The trial courts consider two interrelated questions in deciding whether to issue a preliminary injunction: 1) are the plaintiffs likely to suffer greater injury from a denial of the injunction than the defendants are likely to suffer from its grant; and 2) is there a reasonable probability that the plaintiffs will prevail on the merits. (IT Corp. v. County of Imperial (1983) 35 Cal.3d 63, 69-70, 196 Cal.Rptr. 715, 672 P.2d 121; Continental Baking Co. v. Katz (1968) 68 Cal.2d 512, 528, 67 Cal.Rptr. 761, 439 P.2d 889; U.S. Hertz, Inc. v. Niobrara Farms (1974) 41 Cal.App.3d 68, 79, 116 Cal.Rptr. 44.) " '[By] balancing the respective equities of the parties, [the court] concludes that, pending a trial on the merits, the defendant should or that he should not be restrained from exercising the right claimed by him.' " (Continental Baking Co. v.
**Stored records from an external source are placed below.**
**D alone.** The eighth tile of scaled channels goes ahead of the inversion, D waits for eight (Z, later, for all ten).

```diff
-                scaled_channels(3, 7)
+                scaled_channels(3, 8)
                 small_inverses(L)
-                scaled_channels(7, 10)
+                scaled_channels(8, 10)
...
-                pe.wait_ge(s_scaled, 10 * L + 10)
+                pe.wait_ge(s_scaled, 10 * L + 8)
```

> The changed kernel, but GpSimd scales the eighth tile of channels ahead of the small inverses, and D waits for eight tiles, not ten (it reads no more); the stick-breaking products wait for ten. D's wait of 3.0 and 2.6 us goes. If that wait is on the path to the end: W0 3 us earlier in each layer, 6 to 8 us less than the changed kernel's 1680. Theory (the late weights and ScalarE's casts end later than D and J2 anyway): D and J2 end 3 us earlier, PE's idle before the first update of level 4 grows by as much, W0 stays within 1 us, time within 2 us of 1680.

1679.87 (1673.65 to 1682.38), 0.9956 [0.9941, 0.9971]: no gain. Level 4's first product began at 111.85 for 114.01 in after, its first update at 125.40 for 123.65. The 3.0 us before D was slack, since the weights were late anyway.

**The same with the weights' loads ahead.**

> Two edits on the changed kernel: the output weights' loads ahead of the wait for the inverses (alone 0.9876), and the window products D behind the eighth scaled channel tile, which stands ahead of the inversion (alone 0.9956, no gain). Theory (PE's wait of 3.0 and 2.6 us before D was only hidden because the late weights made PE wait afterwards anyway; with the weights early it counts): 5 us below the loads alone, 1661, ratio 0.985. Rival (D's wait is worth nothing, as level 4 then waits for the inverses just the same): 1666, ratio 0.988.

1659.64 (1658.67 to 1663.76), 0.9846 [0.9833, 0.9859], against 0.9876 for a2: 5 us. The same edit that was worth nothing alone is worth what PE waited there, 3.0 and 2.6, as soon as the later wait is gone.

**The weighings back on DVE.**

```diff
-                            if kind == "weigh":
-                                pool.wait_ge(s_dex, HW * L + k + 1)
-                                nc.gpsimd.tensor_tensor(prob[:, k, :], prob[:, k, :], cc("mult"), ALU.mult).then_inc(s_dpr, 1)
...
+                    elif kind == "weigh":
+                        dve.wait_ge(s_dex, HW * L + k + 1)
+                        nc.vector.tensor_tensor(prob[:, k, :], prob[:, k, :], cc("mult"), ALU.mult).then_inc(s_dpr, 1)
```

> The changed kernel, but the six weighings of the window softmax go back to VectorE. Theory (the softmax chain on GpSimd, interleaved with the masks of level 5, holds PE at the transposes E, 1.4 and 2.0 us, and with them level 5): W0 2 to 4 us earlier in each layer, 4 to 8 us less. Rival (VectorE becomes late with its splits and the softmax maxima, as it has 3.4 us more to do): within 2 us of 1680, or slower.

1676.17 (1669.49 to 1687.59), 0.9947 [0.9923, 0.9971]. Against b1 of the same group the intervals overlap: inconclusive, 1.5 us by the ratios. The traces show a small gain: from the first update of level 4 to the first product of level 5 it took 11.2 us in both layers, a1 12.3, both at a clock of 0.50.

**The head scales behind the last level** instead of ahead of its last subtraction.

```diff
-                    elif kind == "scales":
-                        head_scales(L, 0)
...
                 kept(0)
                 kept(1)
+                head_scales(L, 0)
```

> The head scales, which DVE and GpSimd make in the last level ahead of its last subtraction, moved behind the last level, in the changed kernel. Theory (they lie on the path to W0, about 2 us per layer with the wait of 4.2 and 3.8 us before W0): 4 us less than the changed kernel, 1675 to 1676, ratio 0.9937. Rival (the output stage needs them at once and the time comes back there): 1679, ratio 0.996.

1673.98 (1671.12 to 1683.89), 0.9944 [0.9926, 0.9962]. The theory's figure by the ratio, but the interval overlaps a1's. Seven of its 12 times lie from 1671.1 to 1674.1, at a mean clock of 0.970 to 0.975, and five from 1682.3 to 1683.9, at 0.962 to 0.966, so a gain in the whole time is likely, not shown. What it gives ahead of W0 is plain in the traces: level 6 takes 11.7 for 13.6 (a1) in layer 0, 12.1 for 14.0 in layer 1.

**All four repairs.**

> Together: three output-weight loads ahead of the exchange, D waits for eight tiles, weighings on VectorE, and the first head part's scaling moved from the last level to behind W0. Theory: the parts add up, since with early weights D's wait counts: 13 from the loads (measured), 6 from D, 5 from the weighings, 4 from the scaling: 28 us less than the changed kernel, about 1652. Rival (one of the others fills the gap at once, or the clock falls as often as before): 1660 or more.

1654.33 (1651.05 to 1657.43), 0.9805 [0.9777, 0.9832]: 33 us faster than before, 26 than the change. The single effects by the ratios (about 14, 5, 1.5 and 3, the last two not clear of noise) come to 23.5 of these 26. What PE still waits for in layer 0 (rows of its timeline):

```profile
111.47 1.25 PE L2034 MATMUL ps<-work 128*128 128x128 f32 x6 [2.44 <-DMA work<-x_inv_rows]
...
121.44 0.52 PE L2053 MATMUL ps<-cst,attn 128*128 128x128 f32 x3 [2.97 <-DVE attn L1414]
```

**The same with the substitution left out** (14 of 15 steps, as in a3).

Katz, supra, 68 Cal.2d at p. 528, 67 Cal.Rptr. 761, 439 P.2d 889; accord IT Corp. v. County of Imperial, supra, 35 Cal.3d at p. 70, 196 Cal.Rptr. 715, 672 P.2d 121.)

There is basic agreement as to the following facts: 1) the Bannon Street facility has a maximum occupancy of 67 residents; and 2) the County provides general assistance benefits to over 4,000 of its residents. 11 It would appear that less than 2 percent of the general assistance program would be affected by the injunctive relief sought by plaintiffs. Therefore, the potential harm to the program is apparently far less substantial than defendants claim.
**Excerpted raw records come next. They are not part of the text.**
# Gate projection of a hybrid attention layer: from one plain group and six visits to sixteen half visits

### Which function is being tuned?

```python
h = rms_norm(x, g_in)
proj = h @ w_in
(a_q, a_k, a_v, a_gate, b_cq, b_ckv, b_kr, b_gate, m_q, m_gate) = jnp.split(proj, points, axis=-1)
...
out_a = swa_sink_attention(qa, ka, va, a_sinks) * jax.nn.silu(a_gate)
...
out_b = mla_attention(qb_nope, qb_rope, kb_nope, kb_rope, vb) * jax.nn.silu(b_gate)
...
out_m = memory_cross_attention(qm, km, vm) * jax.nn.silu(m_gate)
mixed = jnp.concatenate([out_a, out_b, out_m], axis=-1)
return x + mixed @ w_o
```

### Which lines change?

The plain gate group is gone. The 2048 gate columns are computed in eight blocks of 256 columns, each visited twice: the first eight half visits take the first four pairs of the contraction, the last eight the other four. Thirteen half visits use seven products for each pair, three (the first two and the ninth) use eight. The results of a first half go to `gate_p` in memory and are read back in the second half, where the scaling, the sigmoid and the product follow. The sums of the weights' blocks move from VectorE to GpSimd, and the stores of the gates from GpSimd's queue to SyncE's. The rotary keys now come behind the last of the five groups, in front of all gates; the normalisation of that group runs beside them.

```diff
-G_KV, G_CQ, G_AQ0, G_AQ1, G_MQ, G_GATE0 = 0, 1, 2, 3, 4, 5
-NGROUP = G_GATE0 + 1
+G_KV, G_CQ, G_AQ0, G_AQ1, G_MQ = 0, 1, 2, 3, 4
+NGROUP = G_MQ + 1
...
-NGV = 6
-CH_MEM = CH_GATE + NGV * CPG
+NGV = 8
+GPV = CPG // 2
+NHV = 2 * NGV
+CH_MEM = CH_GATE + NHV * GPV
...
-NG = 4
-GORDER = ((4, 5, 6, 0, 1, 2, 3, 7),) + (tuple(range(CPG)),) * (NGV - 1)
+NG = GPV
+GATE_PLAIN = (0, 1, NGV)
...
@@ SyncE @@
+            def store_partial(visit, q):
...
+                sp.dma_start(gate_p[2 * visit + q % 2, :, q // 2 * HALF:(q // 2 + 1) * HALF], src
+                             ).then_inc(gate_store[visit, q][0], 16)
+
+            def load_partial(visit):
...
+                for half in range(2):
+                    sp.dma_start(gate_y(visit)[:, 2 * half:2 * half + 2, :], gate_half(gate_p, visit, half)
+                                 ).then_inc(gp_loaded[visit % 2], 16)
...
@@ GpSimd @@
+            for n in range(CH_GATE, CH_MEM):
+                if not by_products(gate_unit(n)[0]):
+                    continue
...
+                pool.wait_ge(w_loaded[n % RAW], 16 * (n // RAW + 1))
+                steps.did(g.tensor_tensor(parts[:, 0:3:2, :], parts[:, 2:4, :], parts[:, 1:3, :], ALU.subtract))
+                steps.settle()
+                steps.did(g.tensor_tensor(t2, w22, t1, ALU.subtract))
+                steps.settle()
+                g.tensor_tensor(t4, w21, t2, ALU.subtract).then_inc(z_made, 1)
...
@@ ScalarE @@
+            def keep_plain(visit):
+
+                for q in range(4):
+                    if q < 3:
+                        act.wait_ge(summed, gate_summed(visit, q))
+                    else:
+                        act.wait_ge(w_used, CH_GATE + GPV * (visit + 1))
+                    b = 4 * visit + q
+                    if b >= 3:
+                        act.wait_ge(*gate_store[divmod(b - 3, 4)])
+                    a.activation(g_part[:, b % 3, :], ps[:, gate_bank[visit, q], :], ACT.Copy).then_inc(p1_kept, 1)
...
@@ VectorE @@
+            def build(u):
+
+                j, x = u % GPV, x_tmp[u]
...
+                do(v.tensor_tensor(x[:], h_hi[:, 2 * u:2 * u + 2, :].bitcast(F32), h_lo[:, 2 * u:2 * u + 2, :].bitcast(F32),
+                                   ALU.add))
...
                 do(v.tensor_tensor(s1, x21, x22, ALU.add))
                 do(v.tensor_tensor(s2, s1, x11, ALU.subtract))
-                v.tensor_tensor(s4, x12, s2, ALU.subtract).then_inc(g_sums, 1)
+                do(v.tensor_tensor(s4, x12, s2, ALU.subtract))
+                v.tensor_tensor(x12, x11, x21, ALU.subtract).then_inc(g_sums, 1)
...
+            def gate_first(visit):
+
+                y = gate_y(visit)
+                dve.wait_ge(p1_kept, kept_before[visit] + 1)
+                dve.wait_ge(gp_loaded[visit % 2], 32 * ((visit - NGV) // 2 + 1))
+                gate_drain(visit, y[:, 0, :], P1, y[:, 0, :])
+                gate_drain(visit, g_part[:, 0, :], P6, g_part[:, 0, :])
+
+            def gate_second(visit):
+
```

However, defendants argue that an order to remove general assistance recipients from the Bannon Street facility would adversely affect both the performance of the County's contract with the Volunteers of America, which operates the facility, and the interests of the Bannon Street residents, who would be forced to find shelter and food elsewhere.
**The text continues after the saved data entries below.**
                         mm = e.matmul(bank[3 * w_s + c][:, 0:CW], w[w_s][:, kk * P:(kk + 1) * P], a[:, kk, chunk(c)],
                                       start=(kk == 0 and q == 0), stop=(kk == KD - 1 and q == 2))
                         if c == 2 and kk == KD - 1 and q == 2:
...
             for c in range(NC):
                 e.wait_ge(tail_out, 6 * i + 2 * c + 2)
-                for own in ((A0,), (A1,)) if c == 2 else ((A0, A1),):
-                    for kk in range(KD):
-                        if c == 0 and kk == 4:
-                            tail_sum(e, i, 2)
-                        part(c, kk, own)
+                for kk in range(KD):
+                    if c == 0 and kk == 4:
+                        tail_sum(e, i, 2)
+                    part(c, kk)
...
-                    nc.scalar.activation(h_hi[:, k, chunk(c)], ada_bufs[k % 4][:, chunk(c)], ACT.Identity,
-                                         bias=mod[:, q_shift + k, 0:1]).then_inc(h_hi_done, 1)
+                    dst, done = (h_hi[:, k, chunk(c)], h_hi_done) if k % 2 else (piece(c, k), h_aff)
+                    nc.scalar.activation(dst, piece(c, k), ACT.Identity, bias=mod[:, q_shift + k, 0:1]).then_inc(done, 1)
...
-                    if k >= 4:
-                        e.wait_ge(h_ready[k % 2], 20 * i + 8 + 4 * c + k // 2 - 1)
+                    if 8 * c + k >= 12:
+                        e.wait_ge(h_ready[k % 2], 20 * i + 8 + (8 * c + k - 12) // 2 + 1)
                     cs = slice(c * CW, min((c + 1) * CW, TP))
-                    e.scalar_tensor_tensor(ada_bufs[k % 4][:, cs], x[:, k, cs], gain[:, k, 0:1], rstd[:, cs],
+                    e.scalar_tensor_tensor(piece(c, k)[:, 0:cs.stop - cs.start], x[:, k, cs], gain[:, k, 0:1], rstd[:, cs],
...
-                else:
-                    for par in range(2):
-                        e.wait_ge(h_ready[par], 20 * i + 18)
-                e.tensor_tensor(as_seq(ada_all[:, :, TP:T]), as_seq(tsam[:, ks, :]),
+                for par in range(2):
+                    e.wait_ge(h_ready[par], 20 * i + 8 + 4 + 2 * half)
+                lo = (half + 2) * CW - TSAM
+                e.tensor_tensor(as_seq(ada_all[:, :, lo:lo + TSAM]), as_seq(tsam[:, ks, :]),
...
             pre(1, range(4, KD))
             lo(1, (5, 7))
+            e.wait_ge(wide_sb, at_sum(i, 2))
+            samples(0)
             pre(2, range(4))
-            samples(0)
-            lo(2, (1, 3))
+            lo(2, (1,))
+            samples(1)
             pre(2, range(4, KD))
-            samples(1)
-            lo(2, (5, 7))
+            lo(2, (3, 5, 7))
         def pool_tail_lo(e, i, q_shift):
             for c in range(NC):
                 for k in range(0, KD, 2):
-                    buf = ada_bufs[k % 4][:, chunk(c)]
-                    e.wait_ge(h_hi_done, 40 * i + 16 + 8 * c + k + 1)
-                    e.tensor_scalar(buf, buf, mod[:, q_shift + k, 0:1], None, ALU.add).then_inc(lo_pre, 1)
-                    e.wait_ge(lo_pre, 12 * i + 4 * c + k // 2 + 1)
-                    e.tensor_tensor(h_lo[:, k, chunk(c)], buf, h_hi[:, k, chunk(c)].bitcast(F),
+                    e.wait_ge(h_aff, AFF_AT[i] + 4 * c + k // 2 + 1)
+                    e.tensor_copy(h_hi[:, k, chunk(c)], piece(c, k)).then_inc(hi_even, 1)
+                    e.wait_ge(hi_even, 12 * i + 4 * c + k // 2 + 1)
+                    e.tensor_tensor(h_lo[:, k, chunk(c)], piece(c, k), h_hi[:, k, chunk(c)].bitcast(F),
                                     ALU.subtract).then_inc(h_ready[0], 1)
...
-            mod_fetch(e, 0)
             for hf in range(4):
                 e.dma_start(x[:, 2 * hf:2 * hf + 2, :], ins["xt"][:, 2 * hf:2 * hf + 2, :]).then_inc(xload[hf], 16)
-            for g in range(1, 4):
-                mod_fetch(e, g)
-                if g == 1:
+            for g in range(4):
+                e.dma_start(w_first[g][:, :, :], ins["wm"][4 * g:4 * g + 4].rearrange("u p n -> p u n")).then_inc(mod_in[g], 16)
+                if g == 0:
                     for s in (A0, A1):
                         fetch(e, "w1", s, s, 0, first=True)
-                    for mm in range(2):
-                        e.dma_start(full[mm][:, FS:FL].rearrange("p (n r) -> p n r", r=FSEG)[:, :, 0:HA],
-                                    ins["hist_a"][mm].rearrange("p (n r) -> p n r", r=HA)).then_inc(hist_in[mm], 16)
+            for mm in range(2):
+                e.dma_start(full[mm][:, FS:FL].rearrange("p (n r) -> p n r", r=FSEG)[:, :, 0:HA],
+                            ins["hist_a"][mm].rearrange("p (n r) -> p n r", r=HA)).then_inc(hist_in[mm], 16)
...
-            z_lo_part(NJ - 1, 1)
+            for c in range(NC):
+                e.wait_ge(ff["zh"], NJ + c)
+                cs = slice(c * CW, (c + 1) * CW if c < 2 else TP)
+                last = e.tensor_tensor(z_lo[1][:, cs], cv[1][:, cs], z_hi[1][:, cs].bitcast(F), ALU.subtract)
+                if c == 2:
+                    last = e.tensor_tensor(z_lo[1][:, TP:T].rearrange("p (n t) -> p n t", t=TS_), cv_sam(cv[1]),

Since plaintiffs do not ask for the closure of the facility, it is unclear why the granting of an injunction would have such extreme consequences. Plaintiffs seek injunctive relief to "prevent Sacramento County from requiring some of its indigent residents to live in a poorhouse and to require Sacramento County to provide all persons eligible for general assistance with its cash grant aid if they so desire." (Emphasis added.) Thus, plaintiffs are not seeking to close the Bannon Street facility, but merely to make residence a voluntary alternative to cash grants. Defendants fail to show how this injunctive relief would impair the performance of the County's contract or harm the current residents of the facility.

In contrast to the minimal and speculative harms defendants allege, plaintiffs claim that they will suffer substantial and immediate harm by the continued operation of the "in-kind" benefits policy. Absent injunctive relief, plaintiffs will be left with the painful choice either to give up their privacy and their control over fundamental aspects of their lives or to endure the hardship of subsisting without income or general assistance benefits. Either "alternative" will cause plaintiffs great harm.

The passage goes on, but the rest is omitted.